## Description of the task
The lines to be extracted run from the start of the listing through the line containing "zigzag = ((jnp.arange(C)"; copy them exactly and nothing else.

## Data shown
———

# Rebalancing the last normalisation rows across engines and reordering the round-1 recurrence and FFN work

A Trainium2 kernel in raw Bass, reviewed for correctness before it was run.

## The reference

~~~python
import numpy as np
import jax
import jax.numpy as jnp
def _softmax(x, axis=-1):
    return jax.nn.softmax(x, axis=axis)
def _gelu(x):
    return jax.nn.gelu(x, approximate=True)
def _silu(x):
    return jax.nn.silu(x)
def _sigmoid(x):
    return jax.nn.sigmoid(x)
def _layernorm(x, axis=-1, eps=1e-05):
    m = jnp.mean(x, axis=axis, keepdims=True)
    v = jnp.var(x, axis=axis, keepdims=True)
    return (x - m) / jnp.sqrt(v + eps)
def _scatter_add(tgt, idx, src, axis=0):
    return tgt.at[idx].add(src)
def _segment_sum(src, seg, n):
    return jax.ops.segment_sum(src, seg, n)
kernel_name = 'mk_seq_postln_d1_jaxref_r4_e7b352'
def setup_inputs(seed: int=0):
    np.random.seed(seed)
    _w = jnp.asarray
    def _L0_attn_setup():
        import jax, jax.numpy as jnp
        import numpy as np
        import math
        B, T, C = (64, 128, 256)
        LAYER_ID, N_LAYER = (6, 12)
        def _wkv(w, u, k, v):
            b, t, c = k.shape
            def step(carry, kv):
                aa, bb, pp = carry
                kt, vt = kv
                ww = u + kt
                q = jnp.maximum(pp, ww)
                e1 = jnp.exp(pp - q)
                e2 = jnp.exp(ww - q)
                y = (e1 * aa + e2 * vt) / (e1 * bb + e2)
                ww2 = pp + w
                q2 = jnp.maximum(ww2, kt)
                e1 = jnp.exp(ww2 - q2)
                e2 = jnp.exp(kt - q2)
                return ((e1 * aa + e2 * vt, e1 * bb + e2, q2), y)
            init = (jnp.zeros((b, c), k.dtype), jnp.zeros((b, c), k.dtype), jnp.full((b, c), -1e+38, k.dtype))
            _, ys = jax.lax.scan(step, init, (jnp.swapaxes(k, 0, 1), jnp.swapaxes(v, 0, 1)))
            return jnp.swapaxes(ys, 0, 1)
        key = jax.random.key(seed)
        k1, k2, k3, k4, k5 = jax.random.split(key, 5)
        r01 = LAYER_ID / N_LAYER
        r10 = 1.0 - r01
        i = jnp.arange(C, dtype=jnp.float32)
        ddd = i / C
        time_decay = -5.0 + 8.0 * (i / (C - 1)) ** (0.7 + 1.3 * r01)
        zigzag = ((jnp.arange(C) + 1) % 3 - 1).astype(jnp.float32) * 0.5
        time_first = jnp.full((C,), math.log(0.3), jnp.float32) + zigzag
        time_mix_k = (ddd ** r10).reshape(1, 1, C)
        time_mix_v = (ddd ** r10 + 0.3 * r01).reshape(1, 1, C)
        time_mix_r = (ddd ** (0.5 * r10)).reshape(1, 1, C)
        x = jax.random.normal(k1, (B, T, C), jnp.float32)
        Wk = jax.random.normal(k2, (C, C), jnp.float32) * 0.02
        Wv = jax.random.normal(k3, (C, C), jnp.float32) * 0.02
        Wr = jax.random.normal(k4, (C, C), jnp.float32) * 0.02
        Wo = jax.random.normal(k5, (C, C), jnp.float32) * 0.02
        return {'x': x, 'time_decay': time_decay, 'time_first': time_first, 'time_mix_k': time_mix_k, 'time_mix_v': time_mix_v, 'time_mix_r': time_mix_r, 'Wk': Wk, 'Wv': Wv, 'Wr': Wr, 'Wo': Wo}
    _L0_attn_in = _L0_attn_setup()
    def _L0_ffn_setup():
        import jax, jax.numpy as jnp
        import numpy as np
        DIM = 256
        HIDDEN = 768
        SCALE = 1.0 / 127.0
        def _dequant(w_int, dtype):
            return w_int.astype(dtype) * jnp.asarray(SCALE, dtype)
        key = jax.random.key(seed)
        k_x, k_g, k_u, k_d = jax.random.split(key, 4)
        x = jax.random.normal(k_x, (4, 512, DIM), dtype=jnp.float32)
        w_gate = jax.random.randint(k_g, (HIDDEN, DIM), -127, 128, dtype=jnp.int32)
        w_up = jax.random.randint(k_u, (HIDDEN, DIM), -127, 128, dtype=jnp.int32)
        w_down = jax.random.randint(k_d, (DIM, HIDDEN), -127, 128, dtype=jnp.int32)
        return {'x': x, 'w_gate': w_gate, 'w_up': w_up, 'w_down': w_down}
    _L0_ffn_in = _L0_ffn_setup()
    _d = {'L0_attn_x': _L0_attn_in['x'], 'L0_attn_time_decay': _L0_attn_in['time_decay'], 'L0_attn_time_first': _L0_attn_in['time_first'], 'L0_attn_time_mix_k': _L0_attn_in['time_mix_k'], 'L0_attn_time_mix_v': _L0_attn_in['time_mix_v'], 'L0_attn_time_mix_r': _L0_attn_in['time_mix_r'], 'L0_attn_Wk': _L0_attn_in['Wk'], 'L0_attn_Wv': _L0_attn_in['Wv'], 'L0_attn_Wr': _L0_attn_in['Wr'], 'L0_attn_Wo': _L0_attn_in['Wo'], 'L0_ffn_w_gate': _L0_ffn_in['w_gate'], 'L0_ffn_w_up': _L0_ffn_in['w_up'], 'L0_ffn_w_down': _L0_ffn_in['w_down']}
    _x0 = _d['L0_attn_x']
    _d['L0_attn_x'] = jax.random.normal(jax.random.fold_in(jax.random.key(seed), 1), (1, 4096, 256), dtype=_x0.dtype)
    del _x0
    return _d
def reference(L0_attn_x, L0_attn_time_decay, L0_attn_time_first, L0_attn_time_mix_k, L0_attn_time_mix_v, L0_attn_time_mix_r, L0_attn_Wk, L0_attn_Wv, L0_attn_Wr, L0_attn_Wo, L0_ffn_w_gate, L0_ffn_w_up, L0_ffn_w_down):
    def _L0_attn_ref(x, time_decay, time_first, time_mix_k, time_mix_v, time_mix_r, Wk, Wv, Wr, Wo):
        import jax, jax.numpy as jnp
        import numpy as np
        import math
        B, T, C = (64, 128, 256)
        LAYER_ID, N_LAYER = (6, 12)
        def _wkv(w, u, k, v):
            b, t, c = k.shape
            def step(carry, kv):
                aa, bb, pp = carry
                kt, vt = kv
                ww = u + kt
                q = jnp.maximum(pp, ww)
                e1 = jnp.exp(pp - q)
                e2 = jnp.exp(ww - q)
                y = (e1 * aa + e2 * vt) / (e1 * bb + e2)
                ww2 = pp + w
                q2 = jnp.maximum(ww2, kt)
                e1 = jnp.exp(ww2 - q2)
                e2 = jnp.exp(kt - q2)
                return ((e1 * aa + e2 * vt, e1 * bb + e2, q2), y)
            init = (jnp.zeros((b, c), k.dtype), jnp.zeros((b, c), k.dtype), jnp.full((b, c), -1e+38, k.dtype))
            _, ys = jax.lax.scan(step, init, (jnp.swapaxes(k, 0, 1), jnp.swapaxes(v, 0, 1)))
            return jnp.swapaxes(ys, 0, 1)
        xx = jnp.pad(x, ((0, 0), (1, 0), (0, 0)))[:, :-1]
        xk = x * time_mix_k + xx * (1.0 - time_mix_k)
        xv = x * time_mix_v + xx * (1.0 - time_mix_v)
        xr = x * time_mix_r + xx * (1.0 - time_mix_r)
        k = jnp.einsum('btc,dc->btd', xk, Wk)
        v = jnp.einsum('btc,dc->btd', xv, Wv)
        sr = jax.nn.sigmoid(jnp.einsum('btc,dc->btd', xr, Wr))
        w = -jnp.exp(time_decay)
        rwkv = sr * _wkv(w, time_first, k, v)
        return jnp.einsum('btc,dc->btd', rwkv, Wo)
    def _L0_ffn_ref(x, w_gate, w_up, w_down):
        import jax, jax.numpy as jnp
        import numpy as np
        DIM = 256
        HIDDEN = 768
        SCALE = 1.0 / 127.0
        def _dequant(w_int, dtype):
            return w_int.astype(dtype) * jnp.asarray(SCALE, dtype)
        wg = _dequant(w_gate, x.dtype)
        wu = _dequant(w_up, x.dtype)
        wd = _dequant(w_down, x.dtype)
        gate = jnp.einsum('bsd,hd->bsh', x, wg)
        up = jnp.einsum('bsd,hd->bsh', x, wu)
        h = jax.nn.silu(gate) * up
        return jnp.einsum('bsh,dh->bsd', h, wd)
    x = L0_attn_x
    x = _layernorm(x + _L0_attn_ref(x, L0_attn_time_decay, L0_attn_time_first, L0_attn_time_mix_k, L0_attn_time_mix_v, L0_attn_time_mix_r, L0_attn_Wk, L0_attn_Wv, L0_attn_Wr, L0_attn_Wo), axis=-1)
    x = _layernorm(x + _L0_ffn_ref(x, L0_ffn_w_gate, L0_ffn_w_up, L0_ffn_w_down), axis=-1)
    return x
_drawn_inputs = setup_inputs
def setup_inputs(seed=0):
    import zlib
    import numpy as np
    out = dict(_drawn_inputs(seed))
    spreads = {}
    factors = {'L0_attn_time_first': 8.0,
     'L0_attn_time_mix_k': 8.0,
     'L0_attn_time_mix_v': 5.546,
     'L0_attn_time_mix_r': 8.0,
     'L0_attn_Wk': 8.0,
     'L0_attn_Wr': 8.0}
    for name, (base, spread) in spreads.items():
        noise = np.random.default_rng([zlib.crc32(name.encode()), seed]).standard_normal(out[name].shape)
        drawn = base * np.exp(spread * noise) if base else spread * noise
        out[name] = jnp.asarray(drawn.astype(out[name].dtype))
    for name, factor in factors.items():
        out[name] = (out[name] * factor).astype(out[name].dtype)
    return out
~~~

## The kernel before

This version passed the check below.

———

## Response to the task
# Rebalancing the last normalisation rows across engines and reordering the round-1 recurrence and FFN work

A Trainium2 kernel in raw Bass, reviewed for correctness before it was run.

## The reference

~~~python
import numpy as np
import jax
import jax.numpy as jnp
def _softmax(x, axis=-1):
    return jax.nn.softmax(x, axis=axis)
def _gelu(x):
    return jax.nn.gelu(x, approximate=True)
def _silu(x):
    return jax.nn.silu(x)
def _sigmoid(x):
    return jax.nn.sigmoid(x)
def _layernorm(x, axis=-1, eps=1e-05):
    m = jnp.mean(x, axis=axis, keepdims=True)
    v = jnp.var(x, axis=axis, keepdims=True)
    return (x - m) / jnp.sqrt(v + eps)
def _scatter_add(tgt, idx, src, axis=0):
    return tgt.at[idx].add(src)
def _segment_sum(src, seg, n):
    return jax.ops.segment_sum(src, seg, n)
kernel_name = 'mk_seq_postln_d1_jaxref_r4_e7b352'
def setup_inputs(seed: int=0):
    np.random.seed(seed)
    _w = jnp.asarray
    def _L0_attn_setup():
        import jax, jax.numpy as jnp
        import numpy as np
        import math
        B, T, C = (64, 128, 256)
        LAYER_ID, N_LAYER = (6, 12)
        def _wkv(w, u, k, v):
            b, t, c = k.shape
            def step(carry, kv):
                aa, bb, pp = carry
                kt, vt = kv
                ww = u + kt
                q = jnp.maximum(pp, ww)
                e1 = jnp.exp(pp - q)
                e2 = jnp.exp(ww - q)
                y = (e1 * aa + e2 * vt) / (e1 * bb + e2)
                ww2 = pp + w
                q2 = jnp.maximum(ww2, kt)
                e1 = jnp.exp(ww2 - q2)
                e2 = jnp.exp(kt - q2)
                return ((e1 * aa + e2 * vt, e1 * bb + e2, q2), y)
            init = (jnp.zeros((b, c), k.dtype), jnp.zeros((b, c), k.dtype), jnp.full((b, c), -1e+38, k.dtype))
            _, ys = jax.lax.scan(step, init, (jnp.swapaxes(k, 0, 1), jnp.swapaxes(v, 0, 1)))
            return jnp.swapaxes(ys, 0, 1)
        key = jax.random.key(seed)
        k1, k2, k3, k4, k5 = jax.random.split(key, 5)
        r01 = LAYER_ID / N_LAYER
        r10 = 1.0 - r01
        i = jnp.arange(C, dtype=jnp.float32)
        ddd = i / C
        time_decay = -5.0 + 8.0 * (i / (C - 1)) ** (0.7 + 1.3 * r01)
        zigzag = ((jnp.arange(C) + 1) % 3 - 1).astype(jnp.float32) * 0.5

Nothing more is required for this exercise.